═══ Available records

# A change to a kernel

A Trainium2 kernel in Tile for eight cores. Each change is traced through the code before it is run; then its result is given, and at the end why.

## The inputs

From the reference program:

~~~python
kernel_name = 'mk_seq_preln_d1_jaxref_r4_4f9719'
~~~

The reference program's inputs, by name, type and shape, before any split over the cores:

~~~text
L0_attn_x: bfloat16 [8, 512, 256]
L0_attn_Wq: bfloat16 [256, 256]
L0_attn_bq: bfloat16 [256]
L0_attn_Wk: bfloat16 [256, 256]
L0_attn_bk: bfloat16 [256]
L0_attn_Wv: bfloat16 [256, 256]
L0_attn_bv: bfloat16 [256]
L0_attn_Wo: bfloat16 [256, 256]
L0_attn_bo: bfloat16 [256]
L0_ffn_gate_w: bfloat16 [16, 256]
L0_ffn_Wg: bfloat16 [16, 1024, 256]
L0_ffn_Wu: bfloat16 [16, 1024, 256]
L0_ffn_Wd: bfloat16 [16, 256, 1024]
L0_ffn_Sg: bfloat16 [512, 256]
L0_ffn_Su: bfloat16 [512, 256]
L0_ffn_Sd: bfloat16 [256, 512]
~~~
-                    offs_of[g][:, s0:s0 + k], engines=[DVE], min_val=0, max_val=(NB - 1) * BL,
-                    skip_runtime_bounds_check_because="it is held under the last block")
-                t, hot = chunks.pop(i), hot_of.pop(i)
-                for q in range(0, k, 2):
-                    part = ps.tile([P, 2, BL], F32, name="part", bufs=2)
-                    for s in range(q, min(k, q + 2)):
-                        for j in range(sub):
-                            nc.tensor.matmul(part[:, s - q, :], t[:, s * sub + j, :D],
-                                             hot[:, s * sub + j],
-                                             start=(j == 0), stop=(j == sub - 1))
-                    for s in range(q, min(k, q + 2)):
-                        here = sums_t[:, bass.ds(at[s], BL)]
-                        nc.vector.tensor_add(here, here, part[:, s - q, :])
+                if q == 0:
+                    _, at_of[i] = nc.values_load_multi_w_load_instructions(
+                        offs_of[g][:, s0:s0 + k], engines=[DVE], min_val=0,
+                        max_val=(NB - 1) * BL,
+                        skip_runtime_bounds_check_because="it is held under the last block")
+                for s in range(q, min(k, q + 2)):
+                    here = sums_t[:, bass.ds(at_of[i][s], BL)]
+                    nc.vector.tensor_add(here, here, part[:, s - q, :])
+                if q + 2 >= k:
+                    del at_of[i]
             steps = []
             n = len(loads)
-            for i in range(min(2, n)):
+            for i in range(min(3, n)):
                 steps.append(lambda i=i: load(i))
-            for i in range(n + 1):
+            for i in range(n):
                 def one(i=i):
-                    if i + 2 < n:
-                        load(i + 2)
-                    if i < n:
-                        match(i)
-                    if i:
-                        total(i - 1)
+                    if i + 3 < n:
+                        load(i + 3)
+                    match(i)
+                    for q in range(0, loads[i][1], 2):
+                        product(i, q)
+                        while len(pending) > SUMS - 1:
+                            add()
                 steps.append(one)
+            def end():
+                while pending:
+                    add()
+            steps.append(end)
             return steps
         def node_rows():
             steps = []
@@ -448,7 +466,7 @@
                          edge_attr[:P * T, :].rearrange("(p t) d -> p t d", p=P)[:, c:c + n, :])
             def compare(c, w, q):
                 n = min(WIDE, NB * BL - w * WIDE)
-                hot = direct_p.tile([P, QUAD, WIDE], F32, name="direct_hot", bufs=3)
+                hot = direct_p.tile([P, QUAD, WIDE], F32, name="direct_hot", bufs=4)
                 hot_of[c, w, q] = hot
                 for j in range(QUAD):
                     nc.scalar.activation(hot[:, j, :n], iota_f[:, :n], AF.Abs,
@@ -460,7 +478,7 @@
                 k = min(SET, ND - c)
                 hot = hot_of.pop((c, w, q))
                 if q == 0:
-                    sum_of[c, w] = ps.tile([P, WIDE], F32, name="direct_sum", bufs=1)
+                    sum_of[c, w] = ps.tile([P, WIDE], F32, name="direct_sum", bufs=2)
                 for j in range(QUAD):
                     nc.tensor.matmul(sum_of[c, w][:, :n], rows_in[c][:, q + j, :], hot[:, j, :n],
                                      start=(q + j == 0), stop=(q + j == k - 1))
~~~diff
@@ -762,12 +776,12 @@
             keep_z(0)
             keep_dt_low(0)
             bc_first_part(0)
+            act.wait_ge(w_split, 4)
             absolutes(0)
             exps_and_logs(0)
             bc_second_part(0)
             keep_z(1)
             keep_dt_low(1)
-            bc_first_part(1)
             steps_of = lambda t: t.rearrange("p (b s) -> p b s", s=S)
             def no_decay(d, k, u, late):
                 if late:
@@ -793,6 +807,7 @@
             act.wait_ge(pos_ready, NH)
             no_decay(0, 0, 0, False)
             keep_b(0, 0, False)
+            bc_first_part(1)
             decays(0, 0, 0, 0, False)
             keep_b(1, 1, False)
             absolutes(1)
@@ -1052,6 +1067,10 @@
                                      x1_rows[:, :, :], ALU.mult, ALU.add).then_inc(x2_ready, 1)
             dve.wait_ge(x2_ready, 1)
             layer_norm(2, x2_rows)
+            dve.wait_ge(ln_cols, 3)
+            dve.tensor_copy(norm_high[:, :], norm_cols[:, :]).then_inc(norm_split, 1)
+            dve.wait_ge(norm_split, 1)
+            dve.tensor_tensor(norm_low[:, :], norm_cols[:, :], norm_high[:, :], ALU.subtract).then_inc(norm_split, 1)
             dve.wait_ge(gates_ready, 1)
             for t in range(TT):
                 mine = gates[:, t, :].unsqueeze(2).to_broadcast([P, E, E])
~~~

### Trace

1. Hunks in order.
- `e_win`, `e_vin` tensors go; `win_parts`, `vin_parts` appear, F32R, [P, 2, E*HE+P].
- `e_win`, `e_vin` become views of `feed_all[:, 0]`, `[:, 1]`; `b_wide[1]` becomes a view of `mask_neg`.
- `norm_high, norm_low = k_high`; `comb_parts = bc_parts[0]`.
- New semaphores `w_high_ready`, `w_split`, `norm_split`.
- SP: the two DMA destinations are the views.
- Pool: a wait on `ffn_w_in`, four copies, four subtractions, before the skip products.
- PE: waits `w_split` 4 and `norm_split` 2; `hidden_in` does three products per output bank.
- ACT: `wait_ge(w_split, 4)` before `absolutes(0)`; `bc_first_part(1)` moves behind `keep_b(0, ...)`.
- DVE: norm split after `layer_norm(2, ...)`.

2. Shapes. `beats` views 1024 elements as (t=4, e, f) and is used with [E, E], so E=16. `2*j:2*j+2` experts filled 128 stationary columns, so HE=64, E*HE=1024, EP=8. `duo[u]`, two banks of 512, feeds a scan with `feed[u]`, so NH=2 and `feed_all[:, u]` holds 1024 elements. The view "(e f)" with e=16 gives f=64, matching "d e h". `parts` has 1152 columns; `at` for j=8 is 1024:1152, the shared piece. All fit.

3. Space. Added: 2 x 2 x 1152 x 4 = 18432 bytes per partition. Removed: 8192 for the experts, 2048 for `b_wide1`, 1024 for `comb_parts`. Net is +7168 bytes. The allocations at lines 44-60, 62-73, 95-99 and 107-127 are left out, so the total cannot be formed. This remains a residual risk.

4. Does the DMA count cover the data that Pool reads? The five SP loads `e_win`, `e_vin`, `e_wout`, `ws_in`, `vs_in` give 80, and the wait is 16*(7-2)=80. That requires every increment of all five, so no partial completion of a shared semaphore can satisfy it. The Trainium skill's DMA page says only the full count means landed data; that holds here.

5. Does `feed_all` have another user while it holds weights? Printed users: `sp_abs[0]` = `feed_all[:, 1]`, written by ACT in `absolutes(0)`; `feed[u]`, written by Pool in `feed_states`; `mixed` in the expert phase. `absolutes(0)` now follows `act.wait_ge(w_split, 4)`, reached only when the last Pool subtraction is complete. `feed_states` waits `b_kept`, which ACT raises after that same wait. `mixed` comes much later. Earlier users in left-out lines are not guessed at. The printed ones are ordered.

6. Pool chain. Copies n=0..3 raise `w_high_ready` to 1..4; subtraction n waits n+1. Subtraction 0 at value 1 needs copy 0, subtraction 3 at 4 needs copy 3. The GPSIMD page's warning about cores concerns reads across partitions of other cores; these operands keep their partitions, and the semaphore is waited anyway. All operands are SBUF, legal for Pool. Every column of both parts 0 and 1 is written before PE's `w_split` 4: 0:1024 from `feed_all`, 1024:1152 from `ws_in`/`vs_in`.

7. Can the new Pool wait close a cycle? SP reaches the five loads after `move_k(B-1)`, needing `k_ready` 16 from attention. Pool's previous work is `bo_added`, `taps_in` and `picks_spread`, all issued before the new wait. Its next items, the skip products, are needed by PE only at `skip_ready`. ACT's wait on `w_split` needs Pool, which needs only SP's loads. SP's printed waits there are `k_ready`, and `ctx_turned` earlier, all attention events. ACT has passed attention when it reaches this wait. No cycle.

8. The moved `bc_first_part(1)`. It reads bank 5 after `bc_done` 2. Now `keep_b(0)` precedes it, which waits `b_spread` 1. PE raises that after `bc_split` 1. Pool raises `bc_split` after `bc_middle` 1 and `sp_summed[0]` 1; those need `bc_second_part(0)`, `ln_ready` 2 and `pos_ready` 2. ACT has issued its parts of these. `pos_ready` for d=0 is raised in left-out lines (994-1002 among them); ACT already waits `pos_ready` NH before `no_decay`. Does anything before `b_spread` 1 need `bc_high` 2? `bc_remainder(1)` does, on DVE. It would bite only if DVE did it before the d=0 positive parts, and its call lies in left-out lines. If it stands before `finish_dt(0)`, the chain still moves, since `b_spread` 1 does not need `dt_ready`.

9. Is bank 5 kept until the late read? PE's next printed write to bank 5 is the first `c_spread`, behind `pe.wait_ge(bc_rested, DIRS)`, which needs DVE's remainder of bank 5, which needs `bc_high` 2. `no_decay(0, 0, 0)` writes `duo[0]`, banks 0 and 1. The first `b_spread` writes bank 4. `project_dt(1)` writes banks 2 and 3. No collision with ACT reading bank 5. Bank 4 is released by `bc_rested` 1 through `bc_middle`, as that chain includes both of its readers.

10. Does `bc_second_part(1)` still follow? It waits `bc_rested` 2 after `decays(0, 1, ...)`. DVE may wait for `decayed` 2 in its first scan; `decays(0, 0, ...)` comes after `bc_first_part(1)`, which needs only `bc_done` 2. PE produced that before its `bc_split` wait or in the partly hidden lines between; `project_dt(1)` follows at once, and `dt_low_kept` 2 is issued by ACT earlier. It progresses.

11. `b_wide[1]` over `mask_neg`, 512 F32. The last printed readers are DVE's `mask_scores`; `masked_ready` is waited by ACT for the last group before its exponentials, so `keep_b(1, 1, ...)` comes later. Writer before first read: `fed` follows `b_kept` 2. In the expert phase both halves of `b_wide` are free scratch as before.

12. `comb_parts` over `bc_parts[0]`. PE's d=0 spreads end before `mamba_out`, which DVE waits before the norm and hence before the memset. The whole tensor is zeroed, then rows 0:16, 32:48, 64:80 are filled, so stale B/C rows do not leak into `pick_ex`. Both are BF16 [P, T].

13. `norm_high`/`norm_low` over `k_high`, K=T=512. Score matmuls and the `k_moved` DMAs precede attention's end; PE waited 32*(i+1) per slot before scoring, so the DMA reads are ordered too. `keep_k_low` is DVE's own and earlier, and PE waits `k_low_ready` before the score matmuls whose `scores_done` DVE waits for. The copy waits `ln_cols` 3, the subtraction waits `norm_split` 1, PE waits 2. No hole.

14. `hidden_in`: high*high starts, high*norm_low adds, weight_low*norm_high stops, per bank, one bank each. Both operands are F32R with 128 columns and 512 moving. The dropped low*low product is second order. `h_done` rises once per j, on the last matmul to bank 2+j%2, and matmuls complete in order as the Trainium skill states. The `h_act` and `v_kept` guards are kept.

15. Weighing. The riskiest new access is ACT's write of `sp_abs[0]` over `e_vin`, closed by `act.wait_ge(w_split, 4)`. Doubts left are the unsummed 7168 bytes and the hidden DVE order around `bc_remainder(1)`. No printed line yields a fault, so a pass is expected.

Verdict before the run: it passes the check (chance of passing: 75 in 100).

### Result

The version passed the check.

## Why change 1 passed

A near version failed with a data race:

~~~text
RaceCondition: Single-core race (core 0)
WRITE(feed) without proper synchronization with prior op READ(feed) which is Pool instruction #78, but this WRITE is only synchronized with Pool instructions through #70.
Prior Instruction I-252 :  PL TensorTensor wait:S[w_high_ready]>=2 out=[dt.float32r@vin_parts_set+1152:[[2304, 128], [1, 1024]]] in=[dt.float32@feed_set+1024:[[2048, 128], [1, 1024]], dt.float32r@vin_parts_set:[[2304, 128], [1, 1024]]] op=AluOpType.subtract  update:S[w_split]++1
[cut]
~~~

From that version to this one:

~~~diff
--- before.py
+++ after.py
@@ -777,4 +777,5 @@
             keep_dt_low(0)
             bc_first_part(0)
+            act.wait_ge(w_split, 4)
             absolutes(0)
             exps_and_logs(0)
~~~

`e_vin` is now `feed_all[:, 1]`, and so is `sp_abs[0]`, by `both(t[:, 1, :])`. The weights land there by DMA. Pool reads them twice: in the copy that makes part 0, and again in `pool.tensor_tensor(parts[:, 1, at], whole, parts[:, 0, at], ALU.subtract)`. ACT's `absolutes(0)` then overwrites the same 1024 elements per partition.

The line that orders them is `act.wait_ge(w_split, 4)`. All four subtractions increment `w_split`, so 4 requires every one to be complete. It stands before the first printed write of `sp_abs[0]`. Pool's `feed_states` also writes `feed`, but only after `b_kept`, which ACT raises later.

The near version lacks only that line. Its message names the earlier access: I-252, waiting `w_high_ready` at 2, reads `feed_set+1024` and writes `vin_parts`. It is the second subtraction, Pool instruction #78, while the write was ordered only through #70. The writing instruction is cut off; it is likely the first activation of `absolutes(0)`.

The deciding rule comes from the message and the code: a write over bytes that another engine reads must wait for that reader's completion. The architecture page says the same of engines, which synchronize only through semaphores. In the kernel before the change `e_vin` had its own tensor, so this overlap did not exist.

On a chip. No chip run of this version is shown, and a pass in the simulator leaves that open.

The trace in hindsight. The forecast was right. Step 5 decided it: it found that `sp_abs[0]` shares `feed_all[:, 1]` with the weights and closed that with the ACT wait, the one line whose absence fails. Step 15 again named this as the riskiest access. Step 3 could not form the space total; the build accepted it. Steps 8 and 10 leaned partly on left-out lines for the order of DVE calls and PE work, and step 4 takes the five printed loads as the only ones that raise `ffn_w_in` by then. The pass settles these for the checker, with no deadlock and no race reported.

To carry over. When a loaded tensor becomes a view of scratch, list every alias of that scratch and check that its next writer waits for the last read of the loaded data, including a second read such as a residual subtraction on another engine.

══════

▶ What you have to do: Taking the lines above, repeat exactly those from the line that contains "9. Is bank 5" through the line that contains "2. No hole.", and both of those lines as well. Include nothing else.

▶ Output for this exercise:
9. Is bank 5 kept until the late read? PE's next printed write to bank 5 is the first `c_spread`, behind `pe.wait_ge(bc_rested, DIRS)`, which needs DVE's remainder of bank 5, which needs `bc_high` 2. `no_decay(0, 0, 0)` writes `duo[0]`, banks 0 and 1. The first `b_spread` writes bank 4. `project_dt(1)` writes banks 2 and 3. No collision with ACT reading bank 5. Bank 4 is released by `bc_rested` 1 through `bc_middle`, as that chain includes both of its readers.

10. Does `bc_second_part(1)` still follow? It waits `bc_rested` 2 after `decays(0, 1, ...)`. DVE may wait for `decayed` 2 in its first scan; `decays(0, 0, ...)` comes after `bc_first_part(1)`, which needs only `bc_done` 2. PE produced that before its `bc_split` wait or in the partly hidden lines between; `project_dt(1)` follows at once, and `dt_low_kept` 2 is issued by ACT earlier. It progresses.

11. `b_wide[1]` over `mask_neg`, 512 F32. The last printed readers are DVE's `mask_scores`; `masked_ready` is waited by ACT for the last group before its exponentials, so `keep_b(1, 1, ...)` comes later. Writer before first read: `fed` follows `b_kept` 2. In the expert phase both halves of `b_wide` are free scratch as before.

12. `comb_parts` over `bc_parts[0]`. PE's d=0 spreads end before `mamba_out`, which DVE waits before the norm and hence before the memset. The whole tensor is zeroed, then rows 0:16, 32:48, 64:80 are filled, so stale B/C rows do not leak into `pick_ex`. Both are BF16 [P, T].

13. `norm_high`/`norm_low` over `k_high`, K=T=512. Score matmuls and the `k_moved` DMAs precede attention's end; PE waited 32*(i+1) per slot before scoring, so the DMA reads are ordered too. `keep_k_low` is DVE's own and earlier, and PE waits `k_low_ready` before the score matmuls whose `scores_done` DVE waits for. The copy waits `ln_cols` 3, the subtraction waits `norm_split` 1, PE waits 2. No hole.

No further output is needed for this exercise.